| Exercise |
If a line below contains the string "starts", return that line.

| Exercise input |
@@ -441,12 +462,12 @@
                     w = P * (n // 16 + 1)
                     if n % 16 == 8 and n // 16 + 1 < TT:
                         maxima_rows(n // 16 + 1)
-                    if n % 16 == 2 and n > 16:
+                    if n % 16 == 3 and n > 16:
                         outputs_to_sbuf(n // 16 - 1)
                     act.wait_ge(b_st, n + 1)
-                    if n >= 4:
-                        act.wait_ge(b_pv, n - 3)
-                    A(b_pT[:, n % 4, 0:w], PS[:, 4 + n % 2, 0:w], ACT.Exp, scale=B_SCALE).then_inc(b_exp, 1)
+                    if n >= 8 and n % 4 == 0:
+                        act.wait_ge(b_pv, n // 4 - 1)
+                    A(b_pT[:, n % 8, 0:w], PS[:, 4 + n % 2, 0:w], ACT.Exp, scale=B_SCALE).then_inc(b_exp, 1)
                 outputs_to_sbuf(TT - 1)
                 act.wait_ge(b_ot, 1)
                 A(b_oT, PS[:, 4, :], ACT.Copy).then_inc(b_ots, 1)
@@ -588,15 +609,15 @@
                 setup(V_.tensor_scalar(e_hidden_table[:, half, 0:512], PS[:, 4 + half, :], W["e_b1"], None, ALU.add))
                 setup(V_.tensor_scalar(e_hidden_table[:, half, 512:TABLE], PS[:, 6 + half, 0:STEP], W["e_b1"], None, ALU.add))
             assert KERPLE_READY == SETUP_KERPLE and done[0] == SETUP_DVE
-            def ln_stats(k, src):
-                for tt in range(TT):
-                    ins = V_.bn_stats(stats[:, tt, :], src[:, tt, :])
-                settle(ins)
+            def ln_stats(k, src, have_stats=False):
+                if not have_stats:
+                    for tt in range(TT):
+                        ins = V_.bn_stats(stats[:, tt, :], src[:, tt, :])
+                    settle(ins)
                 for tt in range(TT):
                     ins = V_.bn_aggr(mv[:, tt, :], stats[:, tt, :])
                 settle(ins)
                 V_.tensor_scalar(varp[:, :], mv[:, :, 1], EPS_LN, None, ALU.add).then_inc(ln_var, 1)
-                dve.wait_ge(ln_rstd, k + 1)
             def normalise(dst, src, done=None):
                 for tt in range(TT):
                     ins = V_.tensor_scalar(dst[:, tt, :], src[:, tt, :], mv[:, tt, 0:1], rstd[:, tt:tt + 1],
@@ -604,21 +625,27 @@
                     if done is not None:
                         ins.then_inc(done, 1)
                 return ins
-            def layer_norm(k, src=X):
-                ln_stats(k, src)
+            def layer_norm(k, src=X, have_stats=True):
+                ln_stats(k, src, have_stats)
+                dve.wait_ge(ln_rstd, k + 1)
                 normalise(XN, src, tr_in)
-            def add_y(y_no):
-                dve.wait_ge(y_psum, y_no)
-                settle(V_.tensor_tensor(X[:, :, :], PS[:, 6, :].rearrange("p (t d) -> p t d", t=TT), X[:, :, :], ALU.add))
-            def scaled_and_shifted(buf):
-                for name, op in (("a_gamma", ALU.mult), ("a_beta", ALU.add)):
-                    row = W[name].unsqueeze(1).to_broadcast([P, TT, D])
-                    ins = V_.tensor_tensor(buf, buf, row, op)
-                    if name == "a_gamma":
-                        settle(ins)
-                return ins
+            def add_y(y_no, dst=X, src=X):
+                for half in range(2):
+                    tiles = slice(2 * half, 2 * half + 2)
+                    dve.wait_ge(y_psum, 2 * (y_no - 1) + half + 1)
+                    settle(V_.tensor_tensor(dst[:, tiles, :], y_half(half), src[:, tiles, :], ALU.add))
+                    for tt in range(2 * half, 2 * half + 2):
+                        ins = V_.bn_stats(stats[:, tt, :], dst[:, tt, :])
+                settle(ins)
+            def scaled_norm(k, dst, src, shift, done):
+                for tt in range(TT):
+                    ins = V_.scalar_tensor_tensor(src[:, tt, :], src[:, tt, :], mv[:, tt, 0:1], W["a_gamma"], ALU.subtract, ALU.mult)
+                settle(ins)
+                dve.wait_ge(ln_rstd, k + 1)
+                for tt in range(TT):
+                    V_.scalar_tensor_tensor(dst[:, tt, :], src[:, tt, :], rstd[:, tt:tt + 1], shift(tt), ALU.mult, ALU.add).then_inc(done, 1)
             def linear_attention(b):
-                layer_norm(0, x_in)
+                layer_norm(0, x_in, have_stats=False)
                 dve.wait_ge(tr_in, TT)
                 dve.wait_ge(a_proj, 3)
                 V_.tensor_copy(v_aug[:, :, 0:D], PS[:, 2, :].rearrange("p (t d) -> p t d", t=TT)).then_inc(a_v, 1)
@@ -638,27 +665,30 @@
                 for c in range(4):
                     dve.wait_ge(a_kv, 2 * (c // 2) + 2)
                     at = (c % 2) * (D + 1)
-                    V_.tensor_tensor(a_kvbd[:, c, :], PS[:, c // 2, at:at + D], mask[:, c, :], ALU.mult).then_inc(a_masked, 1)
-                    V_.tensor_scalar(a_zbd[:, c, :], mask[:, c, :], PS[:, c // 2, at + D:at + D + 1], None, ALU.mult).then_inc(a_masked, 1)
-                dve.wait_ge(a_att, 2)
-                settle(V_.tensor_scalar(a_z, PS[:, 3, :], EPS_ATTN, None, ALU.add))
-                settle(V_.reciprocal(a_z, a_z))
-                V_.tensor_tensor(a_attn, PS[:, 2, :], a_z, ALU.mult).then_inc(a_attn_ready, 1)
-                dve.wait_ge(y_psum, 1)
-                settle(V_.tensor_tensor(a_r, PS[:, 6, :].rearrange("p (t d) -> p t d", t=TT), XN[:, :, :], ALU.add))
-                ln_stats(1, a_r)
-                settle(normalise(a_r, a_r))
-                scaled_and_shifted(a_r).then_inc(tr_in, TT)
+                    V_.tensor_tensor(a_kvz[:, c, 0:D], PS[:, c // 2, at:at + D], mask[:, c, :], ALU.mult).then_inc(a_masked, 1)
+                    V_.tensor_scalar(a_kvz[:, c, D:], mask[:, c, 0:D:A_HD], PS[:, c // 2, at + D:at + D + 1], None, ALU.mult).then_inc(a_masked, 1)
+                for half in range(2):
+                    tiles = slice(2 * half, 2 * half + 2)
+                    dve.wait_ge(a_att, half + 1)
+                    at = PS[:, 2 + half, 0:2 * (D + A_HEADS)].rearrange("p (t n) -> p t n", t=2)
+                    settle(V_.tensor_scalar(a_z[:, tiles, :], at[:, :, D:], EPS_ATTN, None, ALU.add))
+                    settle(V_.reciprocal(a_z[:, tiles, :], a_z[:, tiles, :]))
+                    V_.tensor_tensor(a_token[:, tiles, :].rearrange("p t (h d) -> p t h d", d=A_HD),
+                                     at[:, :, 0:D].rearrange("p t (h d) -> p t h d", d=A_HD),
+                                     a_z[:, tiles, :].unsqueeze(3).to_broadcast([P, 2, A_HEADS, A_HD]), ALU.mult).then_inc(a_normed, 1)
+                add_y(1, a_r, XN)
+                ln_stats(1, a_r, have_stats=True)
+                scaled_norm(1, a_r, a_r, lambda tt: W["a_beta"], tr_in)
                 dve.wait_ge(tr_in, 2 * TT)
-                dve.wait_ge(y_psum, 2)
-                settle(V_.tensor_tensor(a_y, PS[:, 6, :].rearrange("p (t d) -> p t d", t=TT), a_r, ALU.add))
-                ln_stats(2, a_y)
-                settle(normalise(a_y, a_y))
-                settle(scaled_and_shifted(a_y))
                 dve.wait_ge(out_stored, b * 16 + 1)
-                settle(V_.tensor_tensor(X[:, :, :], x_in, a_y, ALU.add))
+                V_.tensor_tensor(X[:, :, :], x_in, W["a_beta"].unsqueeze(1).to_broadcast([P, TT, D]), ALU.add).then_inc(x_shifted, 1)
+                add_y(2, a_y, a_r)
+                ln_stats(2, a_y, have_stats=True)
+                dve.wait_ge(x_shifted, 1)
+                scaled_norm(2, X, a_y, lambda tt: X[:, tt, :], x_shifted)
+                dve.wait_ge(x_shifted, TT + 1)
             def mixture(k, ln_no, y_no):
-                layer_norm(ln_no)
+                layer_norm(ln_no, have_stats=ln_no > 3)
--
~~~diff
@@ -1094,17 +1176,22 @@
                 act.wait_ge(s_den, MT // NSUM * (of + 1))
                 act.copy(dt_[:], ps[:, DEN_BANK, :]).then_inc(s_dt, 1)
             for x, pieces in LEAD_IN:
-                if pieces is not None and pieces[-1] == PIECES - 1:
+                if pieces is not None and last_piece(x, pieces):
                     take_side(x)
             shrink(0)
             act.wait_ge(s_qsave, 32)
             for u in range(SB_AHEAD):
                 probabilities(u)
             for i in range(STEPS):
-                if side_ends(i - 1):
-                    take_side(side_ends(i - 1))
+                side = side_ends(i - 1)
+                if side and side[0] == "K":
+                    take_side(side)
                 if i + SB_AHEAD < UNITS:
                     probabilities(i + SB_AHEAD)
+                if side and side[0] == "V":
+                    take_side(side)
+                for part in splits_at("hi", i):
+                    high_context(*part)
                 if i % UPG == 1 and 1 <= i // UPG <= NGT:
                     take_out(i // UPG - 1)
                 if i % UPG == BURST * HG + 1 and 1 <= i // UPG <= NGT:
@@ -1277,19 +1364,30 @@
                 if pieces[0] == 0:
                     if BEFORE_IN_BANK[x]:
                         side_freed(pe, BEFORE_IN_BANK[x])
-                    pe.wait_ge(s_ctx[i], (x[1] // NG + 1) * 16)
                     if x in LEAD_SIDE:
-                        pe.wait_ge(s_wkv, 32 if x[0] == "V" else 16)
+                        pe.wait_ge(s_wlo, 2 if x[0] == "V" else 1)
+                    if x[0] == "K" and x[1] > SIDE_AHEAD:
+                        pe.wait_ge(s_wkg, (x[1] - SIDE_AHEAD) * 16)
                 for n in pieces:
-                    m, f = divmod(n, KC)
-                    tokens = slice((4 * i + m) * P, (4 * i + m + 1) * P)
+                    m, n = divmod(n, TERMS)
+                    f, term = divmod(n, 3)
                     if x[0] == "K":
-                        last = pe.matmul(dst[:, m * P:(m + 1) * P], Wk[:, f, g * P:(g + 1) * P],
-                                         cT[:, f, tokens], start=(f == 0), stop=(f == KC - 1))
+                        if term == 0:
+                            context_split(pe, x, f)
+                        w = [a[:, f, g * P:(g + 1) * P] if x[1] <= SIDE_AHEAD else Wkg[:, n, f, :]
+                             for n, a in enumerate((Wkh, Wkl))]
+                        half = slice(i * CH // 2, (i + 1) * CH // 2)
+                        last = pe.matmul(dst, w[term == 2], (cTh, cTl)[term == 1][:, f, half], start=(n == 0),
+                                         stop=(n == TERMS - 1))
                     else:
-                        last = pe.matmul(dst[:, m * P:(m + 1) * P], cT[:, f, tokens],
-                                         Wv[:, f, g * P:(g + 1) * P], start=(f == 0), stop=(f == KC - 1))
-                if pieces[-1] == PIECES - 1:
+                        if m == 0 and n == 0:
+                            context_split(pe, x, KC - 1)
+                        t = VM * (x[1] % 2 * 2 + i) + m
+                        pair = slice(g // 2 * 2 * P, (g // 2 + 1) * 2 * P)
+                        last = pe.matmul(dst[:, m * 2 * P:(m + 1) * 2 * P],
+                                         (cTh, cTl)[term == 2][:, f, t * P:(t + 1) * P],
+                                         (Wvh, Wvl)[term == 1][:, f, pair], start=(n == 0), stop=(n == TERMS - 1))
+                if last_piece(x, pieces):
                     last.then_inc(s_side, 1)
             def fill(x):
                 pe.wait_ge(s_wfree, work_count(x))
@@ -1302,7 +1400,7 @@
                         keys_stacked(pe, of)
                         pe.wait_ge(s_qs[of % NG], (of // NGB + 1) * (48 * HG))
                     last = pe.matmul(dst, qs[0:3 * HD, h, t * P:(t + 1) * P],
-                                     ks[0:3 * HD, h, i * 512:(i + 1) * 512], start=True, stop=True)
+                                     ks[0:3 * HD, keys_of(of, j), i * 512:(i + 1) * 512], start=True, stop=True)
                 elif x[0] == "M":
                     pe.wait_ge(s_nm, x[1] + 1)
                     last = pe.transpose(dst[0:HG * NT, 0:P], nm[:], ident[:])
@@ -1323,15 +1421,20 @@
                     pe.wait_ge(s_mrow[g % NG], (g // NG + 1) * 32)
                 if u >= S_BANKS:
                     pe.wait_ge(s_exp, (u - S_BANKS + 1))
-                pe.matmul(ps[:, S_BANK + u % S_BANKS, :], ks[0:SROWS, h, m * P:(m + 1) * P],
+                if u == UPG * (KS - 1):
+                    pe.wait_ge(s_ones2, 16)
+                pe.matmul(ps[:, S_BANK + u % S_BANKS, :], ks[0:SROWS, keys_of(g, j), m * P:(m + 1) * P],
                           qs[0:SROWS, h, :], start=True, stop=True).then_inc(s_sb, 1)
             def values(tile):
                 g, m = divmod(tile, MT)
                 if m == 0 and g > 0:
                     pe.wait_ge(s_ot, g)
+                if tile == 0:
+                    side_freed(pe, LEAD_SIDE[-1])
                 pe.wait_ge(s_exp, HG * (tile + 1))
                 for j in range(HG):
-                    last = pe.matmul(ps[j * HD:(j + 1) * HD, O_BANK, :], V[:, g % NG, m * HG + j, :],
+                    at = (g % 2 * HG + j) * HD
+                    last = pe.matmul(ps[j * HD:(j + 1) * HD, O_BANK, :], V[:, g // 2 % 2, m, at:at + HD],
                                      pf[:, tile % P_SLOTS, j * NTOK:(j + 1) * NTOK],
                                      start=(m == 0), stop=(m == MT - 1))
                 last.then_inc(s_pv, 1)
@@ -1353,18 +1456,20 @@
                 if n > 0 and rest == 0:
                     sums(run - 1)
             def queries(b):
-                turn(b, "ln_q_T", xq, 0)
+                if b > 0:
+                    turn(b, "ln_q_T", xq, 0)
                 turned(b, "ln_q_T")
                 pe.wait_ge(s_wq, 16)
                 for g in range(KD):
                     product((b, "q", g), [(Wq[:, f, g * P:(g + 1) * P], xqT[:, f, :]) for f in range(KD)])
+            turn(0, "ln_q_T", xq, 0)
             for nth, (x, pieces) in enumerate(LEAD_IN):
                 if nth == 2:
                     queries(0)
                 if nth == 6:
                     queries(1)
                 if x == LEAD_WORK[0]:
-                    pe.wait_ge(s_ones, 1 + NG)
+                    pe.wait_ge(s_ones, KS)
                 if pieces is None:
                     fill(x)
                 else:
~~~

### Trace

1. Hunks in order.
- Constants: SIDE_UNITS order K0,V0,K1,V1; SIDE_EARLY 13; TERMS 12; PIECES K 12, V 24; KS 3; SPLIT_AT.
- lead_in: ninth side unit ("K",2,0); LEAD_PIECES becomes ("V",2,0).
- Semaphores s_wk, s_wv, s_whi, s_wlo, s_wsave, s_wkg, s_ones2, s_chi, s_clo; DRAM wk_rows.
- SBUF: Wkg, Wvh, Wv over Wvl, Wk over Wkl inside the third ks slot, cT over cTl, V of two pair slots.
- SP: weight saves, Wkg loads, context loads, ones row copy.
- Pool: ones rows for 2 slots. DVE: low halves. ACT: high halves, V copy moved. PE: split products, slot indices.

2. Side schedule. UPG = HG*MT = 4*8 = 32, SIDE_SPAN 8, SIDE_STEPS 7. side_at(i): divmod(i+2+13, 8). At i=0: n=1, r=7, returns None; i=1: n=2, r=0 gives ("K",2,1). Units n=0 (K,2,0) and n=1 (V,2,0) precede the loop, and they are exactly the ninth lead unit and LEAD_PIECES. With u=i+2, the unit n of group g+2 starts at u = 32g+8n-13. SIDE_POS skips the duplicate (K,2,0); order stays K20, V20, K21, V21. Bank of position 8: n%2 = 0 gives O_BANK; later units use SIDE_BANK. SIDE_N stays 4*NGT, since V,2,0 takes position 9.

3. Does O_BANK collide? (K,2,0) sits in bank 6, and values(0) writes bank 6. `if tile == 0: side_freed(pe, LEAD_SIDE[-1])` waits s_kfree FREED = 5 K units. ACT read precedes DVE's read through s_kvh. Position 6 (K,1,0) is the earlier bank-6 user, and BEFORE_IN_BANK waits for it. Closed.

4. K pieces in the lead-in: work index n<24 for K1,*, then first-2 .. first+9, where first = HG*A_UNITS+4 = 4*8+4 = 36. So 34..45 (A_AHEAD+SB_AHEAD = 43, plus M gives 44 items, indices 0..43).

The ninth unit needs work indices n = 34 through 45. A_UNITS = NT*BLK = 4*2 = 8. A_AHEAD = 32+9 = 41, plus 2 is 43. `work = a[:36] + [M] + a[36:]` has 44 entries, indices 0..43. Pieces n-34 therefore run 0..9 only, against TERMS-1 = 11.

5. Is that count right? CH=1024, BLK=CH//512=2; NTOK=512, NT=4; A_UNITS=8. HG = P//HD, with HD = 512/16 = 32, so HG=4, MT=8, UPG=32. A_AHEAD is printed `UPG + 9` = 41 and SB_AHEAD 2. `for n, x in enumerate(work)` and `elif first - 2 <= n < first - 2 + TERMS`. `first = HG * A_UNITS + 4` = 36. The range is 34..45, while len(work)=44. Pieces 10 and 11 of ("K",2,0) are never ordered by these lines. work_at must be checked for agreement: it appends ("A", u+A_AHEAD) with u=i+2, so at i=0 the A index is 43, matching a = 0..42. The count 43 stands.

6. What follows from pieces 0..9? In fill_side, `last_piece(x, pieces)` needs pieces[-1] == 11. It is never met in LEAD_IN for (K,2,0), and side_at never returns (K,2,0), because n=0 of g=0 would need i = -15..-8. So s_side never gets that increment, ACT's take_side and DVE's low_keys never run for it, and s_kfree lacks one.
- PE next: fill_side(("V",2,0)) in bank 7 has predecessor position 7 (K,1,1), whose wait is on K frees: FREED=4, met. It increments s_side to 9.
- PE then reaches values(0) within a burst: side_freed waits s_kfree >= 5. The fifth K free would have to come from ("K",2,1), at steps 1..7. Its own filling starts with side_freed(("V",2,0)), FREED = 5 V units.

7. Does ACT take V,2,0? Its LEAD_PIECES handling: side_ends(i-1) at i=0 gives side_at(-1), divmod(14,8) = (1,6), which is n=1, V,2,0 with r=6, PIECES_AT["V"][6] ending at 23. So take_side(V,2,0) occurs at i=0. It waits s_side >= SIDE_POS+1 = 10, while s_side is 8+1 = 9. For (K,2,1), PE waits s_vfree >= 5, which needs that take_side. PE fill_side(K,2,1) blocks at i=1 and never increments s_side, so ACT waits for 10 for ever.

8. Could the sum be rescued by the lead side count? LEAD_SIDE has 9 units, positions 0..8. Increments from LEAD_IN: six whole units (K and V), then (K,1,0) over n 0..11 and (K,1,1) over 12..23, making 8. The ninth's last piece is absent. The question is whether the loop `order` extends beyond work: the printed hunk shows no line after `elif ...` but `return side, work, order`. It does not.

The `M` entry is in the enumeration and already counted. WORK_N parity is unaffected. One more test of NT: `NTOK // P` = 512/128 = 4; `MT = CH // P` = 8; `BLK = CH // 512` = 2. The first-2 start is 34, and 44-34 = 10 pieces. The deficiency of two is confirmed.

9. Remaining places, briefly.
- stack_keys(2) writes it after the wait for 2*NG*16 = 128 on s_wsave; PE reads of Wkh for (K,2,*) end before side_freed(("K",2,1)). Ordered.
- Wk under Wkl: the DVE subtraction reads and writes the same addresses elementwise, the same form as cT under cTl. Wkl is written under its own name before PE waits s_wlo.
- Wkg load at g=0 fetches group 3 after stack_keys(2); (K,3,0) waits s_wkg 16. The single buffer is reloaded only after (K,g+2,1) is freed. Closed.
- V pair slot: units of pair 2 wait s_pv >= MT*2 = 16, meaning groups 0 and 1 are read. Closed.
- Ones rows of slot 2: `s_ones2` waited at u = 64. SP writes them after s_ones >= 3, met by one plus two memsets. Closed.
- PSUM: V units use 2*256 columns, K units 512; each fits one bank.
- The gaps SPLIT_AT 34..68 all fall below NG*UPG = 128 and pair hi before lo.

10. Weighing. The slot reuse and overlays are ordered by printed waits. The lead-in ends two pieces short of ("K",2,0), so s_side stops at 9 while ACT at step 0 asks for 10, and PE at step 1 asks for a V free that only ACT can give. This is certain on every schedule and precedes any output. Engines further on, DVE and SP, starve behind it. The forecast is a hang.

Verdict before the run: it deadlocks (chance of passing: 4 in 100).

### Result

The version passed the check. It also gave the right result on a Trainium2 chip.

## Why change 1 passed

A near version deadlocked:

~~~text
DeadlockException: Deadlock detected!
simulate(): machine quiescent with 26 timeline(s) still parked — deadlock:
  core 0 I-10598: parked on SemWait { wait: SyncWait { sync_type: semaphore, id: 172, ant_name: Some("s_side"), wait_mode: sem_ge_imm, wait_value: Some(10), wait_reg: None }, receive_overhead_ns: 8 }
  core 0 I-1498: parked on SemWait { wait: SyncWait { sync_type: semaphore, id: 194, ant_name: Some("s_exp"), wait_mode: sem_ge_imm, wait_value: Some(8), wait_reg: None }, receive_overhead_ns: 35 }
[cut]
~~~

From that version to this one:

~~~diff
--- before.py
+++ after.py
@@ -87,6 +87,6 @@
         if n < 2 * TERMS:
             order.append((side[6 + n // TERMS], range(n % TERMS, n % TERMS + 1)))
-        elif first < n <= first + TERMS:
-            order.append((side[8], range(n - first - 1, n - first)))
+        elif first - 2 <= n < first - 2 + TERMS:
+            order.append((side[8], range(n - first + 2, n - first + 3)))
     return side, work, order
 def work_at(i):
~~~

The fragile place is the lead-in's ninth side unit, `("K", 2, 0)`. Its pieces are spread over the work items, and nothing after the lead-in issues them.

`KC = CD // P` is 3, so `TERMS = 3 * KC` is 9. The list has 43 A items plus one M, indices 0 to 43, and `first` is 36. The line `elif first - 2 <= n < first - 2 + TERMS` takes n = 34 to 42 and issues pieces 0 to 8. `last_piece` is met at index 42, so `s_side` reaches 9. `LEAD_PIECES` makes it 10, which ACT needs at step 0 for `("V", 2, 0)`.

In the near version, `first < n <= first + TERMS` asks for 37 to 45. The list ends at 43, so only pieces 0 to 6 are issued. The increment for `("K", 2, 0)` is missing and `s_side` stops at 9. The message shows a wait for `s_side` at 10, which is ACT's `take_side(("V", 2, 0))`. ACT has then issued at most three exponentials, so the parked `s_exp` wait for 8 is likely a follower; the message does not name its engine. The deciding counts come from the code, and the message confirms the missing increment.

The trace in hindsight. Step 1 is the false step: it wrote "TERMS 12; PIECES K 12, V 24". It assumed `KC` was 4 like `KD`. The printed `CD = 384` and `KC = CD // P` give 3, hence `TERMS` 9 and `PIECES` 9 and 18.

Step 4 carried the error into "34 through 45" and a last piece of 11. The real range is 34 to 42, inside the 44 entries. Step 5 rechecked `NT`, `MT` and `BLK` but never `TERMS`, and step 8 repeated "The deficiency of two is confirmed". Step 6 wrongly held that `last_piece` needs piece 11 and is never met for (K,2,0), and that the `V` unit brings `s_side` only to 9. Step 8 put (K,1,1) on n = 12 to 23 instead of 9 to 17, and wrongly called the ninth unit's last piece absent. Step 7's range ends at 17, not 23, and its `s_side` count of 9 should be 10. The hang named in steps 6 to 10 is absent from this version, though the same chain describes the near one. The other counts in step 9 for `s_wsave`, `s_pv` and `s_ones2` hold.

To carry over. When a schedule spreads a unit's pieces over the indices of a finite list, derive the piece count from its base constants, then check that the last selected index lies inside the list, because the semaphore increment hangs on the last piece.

| Exercise output |
2. Side schedule. UPG = HG*MT = 4*8 = 32, SIDE_SPAN 8, SIDE_STEPS 7. side_at(i): divmod(i+2+13, 8). At i=0: n=1, r=7, returns None; i=1: n=2, r=0 gives ("K",2,1). Units n=0 (K,2,0) and n=1 (V,2,0) precede the loop, and they are exactly the ninth lead unit and LEAD_PIECES. With u=i+2, the unit n of group g+2 starts at u = 32g+8n-13. SIDE_POS skips the duplicate (K,2,0); order stays K20, V20, K21, V21. Bank of position 8: n%2 = 0 gives O_BANK; later units use SIDE_BANK. SIDE_N stays 4*NGT, since V,2,0 takes position 9.
- PE then reaches values(0) within a burst: side_freed waits s_kfree >= 5. The fifth K free would have to come from ("K",2,1), at steps 1..7. Its own filling starts with side_freed(("V",2,0)), FREED = 5 V units.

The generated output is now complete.